That depends on the actions of the Democratic Party. Ohio voters are not partisan Republicans or even necessarily inclined to Republican policies - especially economic ones. The question is whether Democrats are willing to embrace an economic message that appeals to the concerns of financially stressed Ohio voters. They will not win the Cincinnati, Columbus, and Dayton suburbs, nor the Ohio countryside, but they can reclaim voters in northern and eastern Ohio that failed to turn out for Clinton or switched to Trump. Youngstown, Canton, Akron, Cleveland, Toledo, Sandusky, and Steubenville and their surrounding areas should be easy targets for Democrats.
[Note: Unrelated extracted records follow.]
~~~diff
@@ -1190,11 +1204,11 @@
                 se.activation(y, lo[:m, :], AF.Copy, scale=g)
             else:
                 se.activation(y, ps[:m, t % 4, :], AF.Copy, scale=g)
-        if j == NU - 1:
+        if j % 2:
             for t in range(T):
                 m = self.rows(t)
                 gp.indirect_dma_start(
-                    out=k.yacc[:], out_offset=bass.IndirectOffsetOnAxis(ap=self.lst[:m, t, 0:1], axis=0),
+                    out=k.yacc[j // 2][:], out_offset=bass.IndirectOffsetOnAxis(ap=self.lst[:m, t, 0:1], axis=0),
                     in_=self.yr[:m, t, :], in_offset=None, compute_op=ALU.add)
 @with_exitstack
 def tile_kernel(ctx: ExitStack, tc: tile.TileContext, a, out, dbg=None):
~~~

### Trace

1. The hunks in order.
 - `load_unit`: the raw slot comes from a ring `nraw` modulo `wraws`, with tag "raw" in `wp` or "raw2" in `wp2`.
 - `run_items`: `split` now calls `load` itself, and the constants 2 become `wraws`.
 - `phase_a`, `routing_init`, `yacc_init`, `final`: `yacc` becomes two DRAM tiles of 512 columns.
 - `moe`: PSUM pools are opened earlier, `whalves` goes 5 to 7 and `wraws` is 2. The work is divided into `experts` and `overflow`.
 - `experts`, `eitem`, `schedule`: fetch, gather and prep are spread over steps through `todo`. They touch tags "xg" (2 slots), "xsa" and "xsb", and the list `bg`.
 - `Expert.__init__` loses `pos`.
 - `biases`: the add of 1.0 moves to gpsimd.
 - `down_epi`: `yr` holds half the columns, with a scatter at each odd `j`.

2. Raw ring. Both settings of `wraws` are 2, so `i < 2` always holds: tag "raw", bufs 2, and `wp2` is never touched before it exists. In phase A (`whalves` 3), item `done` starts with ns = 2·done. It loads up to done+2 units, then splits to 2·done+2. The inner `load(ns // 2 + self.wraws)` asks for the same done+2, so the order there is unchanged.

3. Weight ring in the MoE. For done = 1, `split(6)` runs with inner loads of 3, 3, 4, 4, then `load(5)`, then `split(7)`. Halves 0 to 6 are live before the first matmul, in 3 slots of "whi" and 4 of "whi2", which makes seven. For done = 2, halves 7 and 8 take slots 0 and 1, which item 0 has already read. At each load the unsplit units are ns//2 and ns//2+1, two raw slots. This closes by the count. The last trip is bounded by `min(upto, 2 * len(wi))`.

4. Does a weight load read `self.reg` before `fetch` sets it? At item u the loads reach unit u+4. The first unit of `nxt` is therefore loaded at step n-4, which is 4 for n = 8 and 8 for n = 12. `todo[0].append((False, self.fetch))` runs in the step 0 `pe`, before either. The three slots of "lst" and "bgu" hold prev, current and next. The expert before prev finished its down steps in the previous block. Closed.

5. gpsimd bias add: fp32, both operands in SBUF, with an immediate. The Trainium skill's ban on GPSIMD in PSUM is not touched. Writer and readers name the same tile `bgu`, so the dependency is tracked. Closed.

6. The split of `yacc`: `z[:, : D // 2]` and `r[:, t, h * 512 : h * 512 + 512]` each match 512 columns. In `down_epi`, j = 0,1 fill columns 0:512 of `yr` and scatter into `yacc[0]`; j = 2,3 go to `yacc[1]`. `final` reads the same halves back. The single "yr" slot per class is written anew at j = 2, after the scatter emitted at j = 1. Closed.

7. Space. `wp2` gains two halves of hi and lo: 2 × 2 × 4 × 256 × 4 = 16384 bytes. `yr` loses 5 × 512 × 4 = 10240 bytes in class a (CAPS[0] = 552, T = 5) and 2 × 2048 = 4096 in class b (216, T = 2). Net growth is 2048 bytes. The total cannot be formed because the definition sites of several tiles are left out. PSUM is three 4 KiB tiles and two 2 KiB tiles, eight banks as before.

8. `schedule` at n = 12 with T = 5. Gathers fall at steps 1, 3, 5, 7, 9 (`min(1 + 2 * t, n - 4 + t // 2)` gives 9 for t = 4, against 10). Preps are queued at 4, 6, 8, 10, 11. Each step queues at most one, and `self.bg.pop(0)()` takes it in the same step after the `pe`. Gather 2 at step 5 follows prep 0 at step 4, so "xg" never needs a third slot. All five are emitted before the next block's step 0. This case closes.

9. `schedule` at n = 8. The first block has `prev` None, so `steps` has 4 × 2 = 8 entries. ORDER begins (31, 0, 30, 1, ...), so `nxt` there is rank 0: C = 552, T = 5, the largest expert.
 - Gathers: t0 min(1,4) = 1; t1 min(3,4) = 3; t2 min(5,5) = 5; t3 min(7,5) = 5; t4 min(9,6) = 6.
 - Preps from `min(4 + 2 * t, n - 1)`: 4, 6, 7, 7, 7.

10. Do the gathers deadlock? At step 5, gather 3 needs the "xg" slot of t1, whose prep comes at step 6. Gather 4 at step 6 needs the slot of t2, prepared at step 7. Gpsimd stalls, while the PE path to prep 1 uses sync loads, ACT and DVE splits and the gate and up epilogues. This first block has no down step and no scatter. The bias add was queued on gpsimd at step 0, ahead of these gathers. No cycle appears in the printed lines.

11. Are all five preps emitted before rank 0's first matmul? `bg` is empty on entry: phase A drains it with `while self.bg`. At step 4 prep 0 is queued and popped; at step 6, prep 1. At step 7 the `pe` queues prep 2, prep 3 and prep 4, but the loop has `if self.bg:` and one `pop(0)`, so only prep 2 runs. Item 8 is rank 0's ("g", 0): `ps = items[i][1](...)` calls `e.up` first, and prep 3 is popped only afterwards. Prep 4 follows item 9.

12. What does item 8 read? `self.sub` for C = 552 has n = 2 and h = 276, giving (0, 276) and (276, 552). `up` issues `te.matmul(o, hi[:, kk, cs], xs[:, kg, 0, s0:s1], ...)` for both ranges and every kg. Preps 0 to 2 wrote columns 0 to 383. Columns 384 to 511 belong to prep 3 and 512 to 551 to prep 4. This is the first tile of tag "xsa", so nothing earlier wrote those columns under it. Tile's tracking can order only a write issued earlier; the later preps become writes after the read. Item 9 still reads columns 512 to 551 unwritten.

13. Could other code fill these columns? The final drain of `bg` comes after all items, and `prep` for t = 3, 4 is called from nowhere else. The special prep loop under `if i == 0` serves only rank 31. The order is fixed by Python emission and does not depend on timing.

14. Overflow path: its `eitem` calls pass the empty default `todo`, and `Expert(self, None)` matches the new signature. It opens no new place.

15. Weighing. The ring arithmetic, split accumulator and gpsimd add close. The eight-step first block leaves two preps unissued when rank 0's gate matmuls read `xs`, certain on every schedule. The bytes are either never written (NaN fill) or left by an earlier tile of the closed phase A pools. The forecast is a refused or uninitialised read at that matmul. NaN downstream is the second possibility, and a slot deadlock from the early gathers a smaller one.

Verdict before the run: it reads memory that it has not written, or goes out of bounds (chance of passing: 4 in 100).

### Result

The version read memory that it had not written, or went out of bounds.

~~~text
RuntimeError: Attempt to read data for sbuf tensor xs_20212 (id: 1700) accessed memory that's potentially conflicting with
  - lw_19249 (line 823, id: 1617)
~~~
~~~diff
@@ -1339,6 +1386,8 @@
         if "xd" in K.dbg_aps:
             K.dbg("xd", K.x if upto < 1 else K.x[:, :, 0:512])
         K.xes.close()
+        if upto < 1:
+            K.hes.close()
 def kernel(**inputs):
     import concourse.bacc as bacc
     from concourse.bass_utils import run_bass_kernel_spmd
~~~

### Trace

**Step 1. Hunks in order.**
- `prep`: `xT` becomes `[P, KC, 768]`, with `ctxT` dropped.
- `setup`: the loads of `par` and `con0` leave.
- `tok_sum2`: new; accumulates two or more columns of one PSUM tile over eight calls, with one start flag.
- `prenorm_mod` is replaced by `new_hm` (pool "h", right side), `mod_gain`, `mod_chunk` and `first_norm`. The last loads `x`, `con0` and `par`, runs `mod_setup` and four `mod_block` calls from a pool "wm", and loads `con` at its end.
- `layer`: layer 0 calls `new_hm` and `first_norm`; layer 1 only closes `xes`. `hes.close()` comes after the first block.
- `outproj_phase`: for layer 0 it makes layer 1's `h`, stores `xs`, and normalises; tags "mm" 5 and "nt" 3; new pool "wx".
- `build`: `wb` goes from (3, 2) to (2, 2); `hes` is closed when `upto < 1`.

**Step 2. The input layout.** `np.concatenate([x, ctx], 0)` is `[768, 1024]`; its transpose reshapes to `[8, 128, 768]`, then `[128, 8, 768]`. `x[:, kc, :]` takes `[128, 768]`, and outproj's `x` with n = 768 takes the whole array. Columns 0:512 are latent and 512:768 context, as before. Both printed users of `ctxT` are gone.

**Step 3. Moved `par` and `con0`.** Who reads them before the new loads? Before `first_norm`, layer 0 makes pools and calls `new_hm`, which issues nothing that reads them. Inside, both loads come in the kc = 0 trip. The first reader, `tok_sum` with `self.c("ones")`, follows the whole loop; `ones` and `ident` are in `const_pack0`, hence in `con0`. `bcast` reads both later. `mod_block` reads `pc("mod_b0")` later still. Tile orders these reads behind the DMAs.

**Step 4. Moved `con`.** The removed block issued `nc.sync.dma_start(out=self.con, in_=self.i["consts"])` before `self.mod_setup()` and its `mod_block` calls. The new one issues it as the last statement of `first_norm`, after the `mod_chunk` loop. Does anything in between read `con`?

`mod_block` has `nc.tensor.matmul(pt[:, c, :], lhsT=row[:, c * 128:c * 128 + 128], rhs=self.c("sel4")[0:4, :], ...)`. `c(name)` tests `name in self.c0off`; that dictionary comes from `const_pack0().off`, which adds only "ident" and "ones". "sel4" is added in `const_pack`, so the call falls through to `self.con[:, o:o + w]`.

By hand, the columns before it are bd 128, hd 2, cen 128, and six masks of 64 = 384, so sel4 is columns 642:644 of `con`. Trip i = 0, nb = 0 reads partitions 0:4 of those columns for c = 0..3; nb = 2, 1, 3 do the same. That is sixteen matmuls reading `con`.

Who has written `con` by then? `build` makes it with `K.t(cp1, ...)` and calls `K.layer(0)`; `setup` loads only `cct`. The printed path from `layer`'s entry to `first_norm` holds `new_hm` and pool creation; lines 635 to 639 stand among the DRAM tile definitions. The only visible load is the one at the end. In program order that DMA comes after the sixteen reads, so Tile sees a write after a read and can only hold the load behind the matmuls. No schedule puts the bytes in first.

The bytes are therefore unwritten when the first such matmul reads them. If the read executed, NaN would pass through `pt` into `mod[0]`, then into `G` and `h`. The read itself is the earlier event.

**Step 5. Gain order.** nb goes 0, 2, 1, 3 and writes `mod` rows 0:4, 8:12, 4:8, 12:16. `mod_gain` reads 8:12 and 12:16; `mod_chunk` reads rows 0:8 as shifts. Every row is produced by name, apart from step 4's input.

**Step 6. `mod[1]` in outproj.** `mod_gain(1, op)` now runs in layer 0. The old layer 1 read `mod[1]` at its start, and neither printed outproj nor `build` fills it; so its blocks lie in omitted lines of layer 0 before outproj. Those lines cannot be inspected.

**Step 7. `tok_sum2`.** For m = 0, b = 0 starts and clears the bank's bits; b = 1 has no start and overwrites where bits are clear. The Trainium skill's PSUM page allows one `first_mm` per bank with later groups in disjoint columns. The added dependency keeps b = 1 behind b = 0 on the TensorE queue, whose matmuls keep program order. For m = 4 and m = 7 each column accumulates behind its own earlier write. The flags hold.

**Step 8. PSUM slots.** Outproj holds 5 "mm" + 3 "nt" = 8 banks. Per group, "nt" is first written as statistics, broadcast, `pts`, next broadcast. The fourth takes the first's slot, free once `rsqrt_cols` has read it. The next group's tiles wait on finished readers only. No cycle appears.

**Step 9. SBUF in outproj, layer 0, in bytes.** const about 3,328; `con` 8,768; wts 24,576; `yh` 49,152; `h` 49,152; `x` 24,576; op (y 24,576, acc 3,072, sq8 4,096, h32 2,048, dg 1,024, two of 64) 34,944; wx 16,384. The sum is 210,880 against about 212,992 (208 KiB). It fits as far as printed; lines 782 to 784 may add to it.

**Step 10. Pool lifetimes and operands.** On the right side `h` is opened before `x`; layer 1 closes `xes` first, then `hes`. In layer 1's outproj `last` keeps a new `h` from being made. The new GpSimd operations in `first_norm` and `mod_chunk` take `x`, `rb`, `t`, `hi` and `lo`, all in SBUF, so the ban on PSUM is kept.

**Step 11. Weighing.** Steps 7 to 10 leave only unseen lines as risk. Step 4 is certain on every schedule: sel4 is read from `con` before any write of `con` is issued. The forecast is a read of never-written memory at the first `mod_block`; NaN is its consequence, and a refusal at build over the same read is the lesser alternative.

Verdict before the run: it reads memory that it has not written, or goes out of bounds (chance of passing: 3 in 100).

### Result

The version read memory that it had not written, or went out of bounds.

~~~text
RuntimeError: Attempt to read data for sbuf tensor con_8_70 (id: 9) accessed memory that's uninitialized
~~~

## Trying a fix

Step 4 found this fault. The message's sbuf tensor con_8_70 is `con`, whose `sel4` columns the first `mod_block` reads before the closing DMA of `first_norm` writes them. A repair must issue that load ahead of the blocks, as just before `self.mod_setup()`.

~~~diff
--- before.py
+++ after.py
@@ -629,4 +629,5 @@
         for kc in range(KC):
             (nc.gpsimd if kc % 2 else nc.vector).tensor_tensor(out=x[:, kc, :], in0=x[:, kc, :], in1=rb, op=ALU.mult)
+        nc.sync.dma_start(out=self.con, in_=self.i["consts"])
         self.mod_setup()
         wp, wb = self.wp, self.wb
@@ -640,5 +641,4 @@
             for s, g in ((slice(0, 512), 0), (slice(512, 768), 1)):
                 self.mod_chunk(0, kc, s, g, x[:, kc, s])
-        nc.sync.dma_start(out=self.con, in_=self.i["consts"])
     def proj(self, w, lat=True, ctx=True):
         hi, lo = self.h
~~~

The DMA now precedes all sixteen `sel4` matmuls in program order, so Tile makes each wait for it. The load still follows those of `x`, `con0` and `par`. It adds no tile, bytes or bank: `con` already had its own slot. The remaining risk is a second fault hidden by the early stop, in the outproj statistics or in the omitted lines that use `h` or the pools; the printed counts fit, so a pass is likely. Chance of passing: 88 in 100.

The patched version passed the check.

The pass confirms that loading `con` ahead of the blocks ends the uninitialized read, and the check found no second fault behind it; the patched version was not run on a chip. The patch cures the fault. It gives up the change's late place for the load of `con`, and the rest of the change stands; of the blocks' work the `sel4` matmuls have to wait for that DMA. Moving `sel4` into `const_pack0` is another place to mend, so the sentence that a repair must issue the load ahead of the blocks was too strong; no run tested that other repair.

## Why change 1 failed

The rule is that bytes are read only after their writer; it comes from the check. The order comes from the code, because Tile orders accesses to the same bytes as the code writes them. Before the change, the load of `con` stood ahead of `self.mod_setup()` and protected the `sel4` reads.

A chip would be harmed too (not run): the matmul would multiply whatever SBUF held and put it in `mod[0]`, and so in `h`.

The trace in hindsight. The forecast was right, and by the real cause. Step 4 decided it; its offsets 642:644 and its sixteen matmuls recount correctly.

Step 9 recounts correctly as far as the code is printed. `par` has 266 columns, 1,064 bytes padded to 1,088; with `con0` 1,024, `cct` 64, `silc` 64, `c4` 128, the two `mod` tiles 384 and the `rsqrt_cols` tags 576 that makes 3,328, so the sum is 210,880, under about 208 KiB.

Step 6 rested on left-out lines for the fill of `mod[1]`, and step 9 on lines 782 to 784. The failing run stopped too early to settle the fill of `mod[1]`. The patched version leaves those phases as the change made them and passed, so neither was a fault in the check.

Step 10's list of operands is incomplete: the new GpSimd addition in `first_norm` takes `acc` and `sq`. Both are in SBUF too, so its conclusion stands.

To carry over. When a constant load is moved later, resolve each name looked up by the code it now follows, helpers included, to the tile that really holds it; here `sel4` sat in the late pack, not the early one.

It's very late for that, if not too late. The white people in these areas have developed a tribalistic attachment to Trump. He is "one of us". The smug, professional white collar class in the coasts are the enemy. Merely offering slightly better policies is going to struggle to detach them from that identity.
Anytime I see claims of White people voting for Trump en masse because of racism/xenophobia/etc... I automatically tune out. Those are excuses employed by an establishment unwilling to address their fundamental economic failures. If you claim Joe Ohio Voter is a Trump voter simply because he is a bigot, you erase any need to reorient your economic agenda because that does not matter, he will supposedly vote against you anyway.
These places voted for Obama in 2008 and many of them for him in 2012 as well. This does not mean they are not bigots, but it does indicate they are willing to put bigotry aside for economic self-preservation. Obviously, Clinton and the Democrats under Obama did not offer that to them. So, they defected to an "outsider" that employed populist rhetoric to mask his elitist agenda.
Which is why I believe that the Next Democratic Majority will include both Working Class Whites and Working Class People of Color. And the Next Democratic Majority President will be a Governor from the Rust Belt aka Ohio, Indiana, and Michigan.